Intelligent traffic sensing put to the test

TraffIRNet research project puts key technology for autonomous driving on the road

Intelligent traffic sensing and vehicle communication for autonomous driving (Vehicle-to-everything, V2X) require dynamic traffic information in real time. This means that data-collection sensors, communication technologies, as well as data fusion and traffic model creation algorithms are paramount. In the TraffIRNet (Traffic Infrared Radar Network) research project, the Fraunhofer Cluster of Excellence Cognitive Internet Technologies CCIT is exploring the potential of the 5G mobile radio standard in collective and scalable traffic sensing using a Multi-access Edge Computing (MEC) network.

© Fraunhofer AISEC / Freepik
Real-time traffic analysis helps to avoid traffic jams, find parking spots and make autonomous driving possible.
© Fraunhofer AISEC / Freepik
The sensor data also provides information on the location of road users and how large the gaps between them are.
© THI / Severin Mantel-Lehrer
The networked sensor boxes consist of an infrared camera, a radar, a data processor and a 5G modem.

At the 5G Bavaria automotive test bed in Rosenheim, Fraunhofer CCIT is operating multiple roadside sensor boxes, which use 3D-radar and infrared camera sensors to record anonymized traffic data that conforms with data protection regulations. These sensor boxes were originally developed during the Fraunhofer CCIT KonSensData project, and were further developed in TraffIRNet to include 5G modems, which provide transmission bandwidth for both the raw data and the traffic model. With 5G networks, vast quantities of sensor data from boxes across multiple locations can be fused using AI and then transmitted to a 5G base station and a MEC server, at which the data can be aggregated for collective traffic sensing and analyzed using AI models.


Algorithm training and traffic analyzing

The resulting traffic model allows for the movement patterns of all road users within a sensor box’s range to be recorded and then for these trajectories to be linked between the ranges of two sensor boxes. This helps car and logistics robot manufacturers as well as vehicle operators to train algorithms for autonomous vehicles.

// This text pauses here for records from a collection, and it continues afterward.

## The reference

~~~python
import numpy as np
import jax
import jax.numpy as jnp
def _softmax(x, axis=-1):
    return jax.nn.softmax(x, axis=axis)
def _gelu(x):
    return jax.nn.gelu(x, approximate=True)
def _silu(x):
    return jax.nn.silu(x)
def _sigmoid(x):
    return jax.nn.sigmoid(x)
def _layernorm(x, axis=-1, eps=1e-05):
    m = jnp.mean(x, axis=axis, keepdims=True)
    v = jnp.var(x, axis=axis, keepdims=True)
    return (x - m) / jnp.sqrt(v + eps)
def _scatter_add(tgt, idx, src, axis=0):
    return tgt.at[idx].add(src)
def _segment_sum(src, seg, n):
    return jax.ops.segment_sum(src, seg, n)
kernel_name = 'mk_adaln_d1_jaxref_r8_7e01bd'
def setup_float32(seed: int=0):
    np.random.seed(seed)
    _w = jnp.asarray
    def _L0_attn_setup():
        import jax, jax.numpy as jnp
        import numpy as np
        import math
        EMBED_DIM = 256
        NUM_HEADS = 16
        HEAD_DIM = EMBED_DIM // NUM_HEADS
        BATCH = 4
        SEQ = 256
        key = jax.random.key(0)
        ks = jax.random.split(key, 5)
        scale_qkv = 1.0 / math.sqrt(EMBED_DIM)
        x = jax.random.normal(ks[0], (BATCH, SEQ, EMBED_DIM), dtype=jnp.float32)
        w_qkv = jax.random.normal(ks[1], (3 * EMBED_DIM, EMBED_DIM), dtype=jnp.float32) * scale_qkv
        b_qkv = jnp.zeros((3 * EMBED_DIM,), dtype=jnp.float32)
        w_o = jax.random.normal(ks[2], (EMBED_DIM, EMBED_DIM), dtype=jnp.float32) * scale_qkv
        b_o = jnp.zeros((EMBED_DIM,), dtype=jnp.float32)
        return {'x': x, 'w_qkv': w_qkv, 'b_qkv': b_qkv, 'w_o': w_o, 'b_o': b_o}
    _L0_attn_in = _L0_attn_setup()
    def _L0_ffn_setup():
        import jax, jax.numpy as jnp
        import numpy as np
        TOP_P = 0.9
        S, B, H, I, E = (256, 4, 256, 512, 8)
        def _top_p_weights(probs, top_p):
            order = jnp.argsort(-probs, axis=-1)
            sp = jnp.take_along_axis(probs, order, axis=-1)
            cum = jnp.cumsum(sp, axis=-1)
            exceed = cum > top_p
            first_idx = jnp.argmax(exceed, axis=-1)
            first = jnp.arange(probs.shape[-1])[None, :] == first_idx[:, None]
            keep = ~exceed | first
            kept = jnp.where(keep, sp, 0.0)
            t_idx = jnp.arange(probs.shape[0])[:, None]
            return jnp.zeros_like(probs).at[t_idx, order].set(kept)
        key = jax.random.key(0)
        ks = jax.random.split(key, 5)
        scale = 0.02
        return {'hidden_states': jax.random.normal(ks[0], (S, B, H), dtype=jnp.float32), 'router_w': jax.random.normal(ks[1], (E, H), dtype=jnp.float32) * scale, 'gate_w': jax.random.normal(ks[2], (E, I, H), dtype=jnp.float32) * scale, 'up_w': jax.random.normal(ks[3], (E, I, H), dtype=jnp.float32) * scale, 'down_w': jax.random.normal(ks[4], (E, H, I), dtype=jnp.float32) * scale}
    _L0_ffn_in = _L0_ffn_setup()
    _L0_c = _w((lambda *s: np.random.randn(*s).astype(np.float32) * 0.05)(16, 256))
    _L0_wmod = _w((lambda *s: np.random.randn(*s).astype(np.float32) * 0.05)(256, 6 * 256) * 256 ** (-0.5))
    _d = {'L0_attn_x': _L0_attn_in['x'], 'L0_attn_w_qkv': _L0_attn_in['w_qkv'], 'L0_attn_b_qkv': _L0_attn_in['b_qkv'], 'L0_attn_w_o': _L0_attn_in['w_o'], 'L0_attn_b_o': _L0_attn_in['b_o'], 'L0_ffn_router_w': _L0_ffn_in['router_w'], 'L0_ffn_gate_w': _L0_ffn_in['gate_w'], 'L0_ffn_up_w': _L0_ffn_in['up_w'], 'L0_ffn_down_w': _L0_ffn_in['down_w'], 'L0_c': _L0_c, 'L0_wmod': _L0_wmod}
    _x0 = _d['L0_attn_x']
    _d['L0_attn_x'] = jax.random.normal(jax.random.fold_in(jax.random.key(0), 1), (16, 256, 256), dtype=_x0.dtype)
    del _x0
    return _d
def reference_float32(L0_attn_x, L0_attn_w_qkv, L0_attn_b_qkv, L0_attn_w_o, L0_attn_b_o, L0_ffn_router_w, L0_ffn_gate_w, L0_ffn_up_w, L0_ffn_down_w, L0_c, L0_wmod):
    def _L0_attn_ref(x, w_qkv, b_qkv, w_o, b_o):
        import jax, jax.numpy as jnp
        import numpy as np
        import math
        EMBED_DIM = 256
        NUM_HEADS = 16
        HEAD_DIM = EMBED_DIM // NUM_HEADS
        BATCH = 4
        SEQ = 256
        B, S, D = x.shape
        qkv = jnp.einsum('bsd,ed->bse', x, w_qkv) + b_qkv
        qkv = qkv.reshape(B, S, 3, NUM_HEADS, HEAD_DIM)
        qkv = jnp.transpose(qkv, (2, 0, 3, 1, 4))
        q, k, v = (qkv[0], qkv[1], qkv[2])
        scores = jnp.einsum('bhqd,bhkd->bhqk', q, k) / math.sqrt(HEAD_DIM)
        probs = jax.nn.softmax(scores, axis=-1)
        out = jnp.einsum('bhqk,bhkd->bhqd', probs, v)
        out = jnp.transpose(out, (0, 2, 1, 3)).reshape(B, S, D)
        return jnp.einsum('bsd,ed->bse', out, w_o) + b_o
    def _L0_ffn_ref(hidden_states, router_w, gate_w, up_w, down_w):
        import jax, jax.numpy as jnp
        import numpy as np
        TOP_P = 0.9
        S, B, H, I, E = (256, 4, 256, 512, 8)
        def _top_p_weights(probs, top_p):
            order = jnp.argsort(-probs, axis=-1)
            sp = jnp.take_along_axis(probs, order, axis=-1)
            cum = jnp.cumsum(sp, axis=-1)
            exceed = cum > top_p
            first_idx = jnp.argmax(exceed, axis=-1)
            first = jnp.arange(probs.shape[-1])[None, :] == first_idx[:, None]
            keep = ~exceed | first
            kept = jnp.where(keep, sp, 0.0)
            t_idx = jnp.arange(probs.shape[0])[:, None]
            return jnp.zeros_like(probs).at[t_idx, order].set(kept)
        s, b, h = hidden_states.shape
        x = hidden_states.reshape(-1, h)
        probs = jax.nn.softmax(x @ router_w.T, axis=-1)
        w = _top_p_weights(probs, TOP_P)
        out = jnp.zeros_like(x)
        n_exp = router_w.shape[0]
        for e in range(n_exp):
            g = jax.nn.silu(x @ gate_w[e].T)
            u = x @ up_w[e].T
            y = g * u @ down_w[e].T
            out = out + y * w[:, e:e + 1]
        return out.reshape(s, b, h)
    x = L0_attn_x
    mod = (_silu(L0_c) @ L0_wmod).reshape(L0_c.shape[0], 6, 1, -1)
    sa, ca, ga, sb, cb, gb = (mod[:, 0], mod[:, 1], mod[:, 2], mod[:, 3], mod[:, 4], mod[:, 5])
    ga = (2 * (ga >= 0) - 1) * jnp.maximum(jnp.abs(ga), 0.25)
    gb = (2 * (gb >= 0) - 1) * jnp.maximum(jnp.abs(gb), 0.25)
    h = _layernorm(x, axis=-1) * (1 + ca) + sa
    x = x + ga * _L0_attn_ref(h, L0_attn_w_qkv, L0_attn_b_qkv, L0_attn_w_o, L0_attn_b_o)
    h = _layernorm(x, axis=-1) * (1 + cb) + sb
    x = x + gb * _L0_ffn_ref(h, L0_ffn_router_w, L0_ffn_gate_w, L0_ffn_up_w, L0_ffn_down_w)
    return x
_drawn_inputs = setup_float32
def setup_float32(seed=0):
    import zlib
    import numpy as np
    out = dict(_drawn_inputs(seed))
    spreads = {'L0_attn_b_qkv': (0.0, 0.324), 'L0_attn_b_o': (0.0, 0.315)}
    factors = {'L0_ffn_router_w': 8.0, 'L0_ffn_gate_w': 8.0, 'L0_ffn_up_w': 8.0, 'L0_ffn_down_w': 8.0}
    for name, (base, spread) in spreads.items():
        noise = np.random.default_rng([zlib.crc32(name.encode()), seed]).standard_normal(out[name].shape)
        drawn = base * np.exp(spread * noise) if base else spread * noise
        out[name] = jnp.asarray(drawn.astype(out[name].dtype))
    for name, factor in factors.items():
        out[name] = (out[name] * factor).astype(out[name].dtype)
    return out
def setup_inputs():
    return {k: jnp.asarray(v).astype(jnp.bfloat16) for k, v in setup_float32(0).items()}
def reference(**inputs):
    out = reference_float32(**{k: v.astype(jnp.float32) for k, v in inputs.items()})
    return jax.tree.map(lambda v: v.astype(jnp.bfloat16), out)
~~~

The real-time data enables players in traffic analysis, infrastructure, local authorities and traffic planning to optimize traffic in many ways, from stopping jams to making it easier to find a parking spot.


Three Fraunhofer institutes combine expertise for collective traffic sensing

Three Fraunhofer institutes are working hand in hand on the TraffIRNet project to operate sensors, fuse data and determine classifications and trajectories.

The Fraunhofer Institute for Transportation and Infrastructure Systems IVI offers expertise in integrating and applying mobile sensors as well as AI-based environment recognition, sensor data fusion and generating traffic models for data transmission.

The researchers from the Fraunhofer Institute for Integrated Circuits IIS operate the 5G Bavaria automotive test bed and bring comprehensive experience of Multi-access Edge Computing, 5G standardization (3GPP) and 5G applications to the table. 

The Fraunhofer Institute for Intelligent Analysis and Information Systems IAIS provides the TraffIRNet project with machine learning knowledge as well as AI-based object detection using infrared data and object detection and tracking.

“With TraffIRNet, we are unleashing the potential of the 5G mobile radio standard, getting innovative autonomous driving technologies out on the road and paving the way for the traffic management of the future,” explains Michael Fritz, head of central office at Fraunhofer CCIT.